(Items listed in a dataset)
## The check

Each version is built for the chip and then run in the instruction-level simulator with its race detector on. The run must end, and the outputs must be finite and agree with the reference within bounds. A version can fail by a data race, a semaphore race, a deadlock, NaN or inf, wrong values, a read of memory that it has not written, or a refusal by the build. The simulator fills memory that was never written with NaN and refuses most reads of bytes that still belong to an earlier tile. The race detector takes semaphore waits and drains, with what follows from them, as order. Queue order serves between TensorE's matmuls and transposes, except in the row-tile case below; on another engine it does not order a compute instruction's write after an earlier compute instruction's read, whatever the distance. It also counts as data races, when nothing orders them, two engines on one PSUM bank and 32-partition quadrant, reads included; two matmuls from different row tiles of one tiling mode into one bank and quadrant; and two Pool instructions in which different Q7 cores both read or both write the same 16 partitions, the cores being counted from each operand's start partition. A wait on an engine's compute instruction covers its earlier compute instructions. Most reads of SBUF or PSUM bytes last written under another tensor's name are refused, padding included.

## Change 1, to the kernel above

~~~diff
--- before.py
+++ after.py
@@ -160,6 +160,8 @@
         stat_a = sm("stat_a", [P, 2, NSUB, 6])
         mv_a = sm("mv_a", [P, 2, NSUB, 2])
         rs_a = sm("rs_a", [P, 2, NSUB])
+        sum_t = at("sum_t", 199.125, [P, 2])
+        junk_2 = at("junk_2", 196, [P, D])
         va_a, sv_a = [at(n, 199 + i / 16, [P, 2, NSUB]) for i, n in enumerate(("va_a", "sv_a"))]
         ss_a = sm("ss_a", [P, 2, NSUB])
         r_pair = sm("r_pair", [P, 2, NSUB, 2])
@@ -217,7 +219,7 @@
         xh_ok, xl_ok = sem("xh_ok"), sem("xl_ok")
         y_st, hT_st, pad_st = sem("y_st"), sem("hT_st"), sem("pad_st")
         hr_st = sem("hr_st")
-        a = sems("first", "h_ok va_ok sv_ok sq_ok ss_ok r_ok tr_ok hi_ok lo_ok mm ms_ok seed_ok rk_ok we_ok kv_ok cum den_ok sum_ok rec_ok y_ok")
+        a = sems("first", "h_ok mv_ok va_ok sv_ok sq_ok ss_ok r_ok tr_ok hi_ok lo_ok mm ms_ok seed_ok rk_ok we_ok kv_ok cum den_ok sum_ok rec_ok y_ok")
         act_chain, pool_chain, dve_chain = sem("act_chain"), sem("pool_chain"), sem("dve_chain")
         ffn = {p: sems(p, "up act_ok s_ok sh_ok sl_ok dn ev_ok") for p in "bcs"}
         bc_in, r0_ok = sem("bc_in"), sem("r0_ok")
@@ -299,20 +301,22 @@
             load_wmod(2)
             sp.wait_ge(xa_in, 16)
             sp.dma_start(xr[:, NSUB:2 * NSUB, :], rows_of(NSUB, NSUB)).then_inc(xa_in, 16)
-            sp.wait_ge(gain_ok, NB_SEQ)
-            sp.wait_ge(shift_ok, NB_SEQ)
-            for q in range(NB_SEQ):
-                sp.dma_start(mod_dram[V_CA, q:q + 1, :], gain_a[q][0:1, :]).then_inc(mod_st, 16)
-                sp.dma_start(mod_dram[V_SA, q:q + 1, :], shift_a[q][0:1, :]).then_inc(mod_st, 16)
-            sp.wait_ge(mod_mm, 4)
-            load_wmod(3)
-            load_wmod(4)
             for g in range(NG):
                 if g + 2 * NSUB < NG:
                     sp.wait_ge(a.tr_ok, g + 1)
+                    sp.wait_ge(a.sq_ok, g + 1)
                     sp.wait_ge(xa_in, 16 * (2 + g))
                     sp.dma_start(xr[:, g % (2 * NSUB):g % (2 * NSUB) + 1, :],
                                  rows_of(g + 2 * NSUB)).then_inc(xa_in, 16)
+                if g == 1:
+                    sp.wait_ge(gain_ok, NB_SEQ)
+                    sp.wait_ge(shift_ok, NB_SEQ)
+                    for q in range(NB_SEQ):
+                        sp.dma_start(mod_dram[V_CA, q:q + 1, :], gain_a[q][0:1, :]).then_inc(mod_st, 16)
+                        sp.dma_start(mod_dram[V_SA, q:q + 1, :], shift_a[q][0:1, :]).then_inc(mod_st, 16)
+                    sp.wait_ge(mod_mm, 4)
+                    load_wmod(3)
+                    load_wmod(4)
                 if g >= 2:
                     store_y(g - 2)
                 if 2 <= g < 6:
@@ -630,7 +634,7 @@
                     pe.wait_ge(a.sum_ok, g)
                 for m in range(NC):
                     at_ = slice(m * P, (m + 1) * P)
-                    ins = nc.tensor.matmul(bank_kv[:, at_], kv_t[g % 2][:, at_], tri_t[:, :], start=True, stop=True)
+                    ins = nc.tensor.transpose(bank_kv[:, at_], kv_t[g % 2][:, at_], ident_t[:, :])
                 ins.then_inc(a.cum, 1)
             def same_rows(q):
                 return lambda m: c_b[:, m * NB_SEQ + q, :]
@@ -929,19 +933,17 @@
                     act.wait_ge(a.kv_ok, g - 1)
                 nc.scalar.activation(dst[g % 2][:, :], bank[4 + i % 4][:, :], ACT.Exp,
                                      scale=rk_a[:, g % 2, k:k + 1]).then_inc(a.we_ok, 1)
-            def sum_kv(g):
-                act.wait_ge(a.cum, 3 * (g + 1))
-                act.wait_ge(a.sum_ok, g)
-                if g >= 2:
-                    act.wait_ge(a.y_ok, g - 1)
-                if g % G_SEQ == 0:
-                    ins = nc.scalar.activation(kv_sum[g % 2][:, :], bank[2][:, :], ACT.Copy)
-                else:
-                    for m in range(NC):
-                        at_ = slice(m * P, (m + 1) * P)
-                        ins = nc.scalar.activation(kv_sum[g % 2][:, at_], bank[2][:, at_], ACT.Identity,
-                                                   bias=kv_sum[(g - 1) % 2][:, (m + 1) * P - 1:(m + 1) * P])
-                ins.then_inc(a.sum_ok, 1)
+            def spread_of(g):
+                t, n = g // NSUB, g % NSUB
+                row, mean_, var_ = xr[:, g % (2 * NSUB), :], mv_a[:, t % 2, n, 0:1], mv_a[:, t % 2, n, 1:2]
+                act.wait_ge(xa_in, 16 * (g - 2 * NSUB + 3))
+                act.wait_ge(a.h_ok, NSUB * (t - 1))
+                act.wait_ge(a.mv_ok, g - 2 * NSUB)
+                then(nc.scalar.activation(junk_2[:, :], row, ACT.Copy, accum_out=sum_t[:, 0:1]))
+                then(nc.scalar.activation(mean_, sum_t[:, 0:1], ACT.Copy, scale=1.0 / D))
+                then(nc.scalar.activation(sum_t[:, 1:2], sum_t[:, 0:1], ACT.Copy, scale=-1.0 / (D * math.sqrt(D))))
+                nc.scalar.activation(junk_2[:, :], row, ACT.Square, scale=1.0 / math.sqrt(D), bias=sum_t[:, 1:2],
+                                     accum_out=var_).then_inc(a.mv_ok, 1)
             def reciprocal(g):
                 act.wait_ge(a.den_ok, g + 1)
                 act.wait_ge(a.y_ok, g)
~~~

### Task statement:
Your answer must be every record above, repeated exactly.

### Your solution:
## The check

Each version is built for the chip and then run in the instruction-level simulator with its race detector on. The run must end, and the outputs must be finite and agree with the reference within bounds. A version can fail by a data race, a semaphore race, a deadlock, NaN or inf, wrong values, a read of memory that it has not written, or a refusal by the build. The simulator fills memory that was never written with NaN and refuses most reads of bytes that still belong to an earlier tile. The race detector takes semaphore waits and drains, with what follows from them, as order. Queue order serves between TensorE's matmuls and transposes, except in the row-tile case below; on another engine it does not order a compute instruction's write after an earlier compute instruction's read, whatever the distance. It also counts as data races, when nothing orders them, two engines on one PSUM bank and 32-partition quadrant, reads included; two matmuls from different row tiles of one tiling mode into one bank and quadrant; and two Pool instructions in which different Q7 cores both read or both write the same 16 partitions, the cores being counted from each operand's start partition. A wait on an engine's compute instruction covers its earlier compute instructions. Most reads of SBUF or PSUM bytes last written under another tensor's name are refused, padding included.

## Change 1, to the kernel above

~~~diff
--- before.py
+++ after.py
@@ -160,6 +160,8 @@
         stat_a = sm("stat_a", [P, 2, NSUB, 6])
         mv_a = sm("mv_a", [P, 2, NSUB, 2])
         rs_a = sm("rs_a", [P, 2, NSUB])
+        sum_t = at("sum_t", 199.125, [P, 2])
+        junk_2 = at("junk_2", 196, [P, D])
         va_a, sv_a = [at(n, 199 + i / 16, [P, 2, NSUB]) for i, n in enumerate(("va_a", "sv_a"))]
         ss_a = sm("ss_a", [P, 2, NSUB])
         r_pair = sm("r_pair", [P, 2, NSUB, 2])
@@ -217,7 +219,7 @@
         xh_ok, xl_ok = sem("xh_ok"), sem("xl_ok")
         y_st, hT_st, pad_st = sem("y_st"), sem("hT_st"), sem("pad_st")
         hr_st = sem("hr_st")
-        a = sems("first", "h_ok va_ok sv_ok sq_ok ss_ok r_ok tr_ok hi_ok lo_ok mm ms_ok seed_ok rk_ok we_ok kv_ok cum den_ok sum_ok rec_ok y_ok")
+        a = sems("first", "h_ok mv_ok va_ok sv_ok sq_ok ss_ok r_ok tr_ok hi_ok lo_ok mm ms_ok seed_ok rk_ok we_ok kv_ok cum den_ok sum_ok rec_ok y_ok")
         act_chain, pool_chain, dve_chain = sem("act_chain"), sem("pool_chain"), sem("dve_chain")
         ffn = {p: sems(p, "up act_ok s_ok sh_ok sl_ok dn ev_ok") for p in "bcs"}
         bc_in, r0_ok = sem("bc_in"), sem("r0_ok")
@@ -299,20 +301,22 @@
             load_wmod(2)
             sp.wait_ge(xa_in, 16)
             sp.dma_start(xr[:, NSUB:2 * NSUB, :], rows_of(NSUB, NSUB)).then_inc(xa_in, 16)
-            sp.wait_ge(gain_ok, NB_SEQ)
-            sp.wait_ge(shift_ok, NB_SEQ)
-            for q in range(NB_SEQ):
-                sp.dma_start(mod_dram[V_CA, q:q + 1, :], gain_a[q][0:1, :]).then_inc(mod_st, 16)
-                sp.dma_start(mod_dram[V_SA, q:q + 1, :], shift_a[q][0:1, :]).then_inc(mod_st, 16)
-            sp.wait_ge(mod_mm, 4)
-            load_wmod(3)
-            load_wmod(4)
             for g in range(NG):
                 if g + 2 * NSUB < NG:
                     sp.wait_ge(a.tr_ok, g + 1)
+                    sp.wait_ge(a.sq_ok, g + 1)
                     sp.wait_ge(xa_in, 16 * (2 + g))
                     sp.dma_start(xr[:, g % (2 * NSUB):g % (2 * NSUB) + 1, :],
                                  rows_of(g + 2 * NSUB)).then_inc(xa_in, 16)
+                if g == 1:
+                    sp.wait_ge(gain_ok, NB_SEQ)
+                    sp.wait_ge(shift_ok, NB_SEQ)
+                    for q in range(NB_SEQ):
+                        sp.dma_start(mod_dram[V_CA, q:q + 1, :], gain_a[q][0:1, :]).then_inc(mod_st, 16)
+                        sp.dma_start(mod_dram[V_SA, q:q + 1, :], shift_a[q][0:1, :]).then_inc(mod_st, 16)
+                    sp.wait_ge(mod_mm, 4)
+                    load_wmod(3)
+                    load_wmod(4)
                 if g >= 2:
                     store_y(g - 2)
                 if 2 <= g < 6:
@@ -630,7 +634,7 @@
                     pe.wait_ge(a.sum_ok, g)
                 for m in range(NC):
                     at_ = slice(m * P, (m + 1) * P)
-                    ins = nc.tensor.matmul(bank_kv[:, at_], kv_t[g % 2][:, at_], tri_t[:, :], start=True, stop=True)
+                    ins = nc.tensor.transpose(bank_kv[:, at_], kv_t[g % 2][:, at_], ident_t[:, :])
                 ins.then_inc(a.cum, 1)
             def same_rows(q):
                 return lambda m: c_b[:, m * NB_SEQ + q, :]
@@ -929,19 +933,17 @@
                     act.wait_ge(a.kv_ok, g - 1)
                 nc.scalar.activation(dst[g % 2][:, :], bank[4 + i % 4][:, :], ACT.Exp,
                                      scale=rk_a[:, g % 2, k:k + 1]).then_inc(a.we_ok, 1)
-            def sum_kv(g):
-                act.wait_ge(a.cum, 3 * (g + 1))
-                act.wait_ge(a.sum_ok, g)
-                if g >= 2:
-                    act.wait_ge(a.y_ok, g - 1)
-                if g % G_SEQ == 0:
-                    ins = nc.scalar.activation(kv_sum[g % 2][:, :], bank[2][:, :], ACT.Copy)
-                else:
-                    for m in range(NC):
-                        at_ = slice(m * P, (m + 1) * P)
-                        ins = nc.scalar.activation(kv_sum[g % 2][:, at_], bank[2][:, at_], ACT.Identity,
-                                                   bias=kv_sum[(g - 1) % 2][:, (m + 1) * P - 1:(m + 1) * P])
-                ins.then_inc(a.sum_ok, 1)
+            def spread_of(g):
+                t, n = g // NSUB, g % NSUB
+                row, mean_, var_ = xr[:, g % (2 * NSUB), :], mv_a[:, t % 2, n, 0:1], mv_a[:, t % 2, n, 1:2]
+                act.wait_ge(xa_in, 16 * (g - 2 * NSUB + 3))
+                act.wait_ge(a.h_ok, NSUB * (t - 1))
+                act.wait_ge(a.mv_ok, g - 2 * NSUB)
+                then(nc.scalar.activation(junk_2[:, :], row, ACT.Copy, accum_out=sum_t[:, 0:1]))
+                then(nc.scalar.activation(mean_, sum_t[:, 0:1], ACT.Copy, scale=1.0 / D))
+                then(nc.scalar.activation(sum_t[:, 1:2], sum_t[:, 0:1], ACT.Copy, scale=-1.0 / (D * math.sqrt(D))))
+                nc.scalar.activation(junk_2[:, :], row, ACT.Square, scale=1.0 / math.sqrt(D), bias=sum_t[:, 1:2],
+                                     accum_out=var_).then_inc(a.mv_ok, 1)
             def reciprocal(g):
                 act.wait_ge(a.den_ok, g + 1)
                 act.wait_ge(a.y_ok, g)
~~~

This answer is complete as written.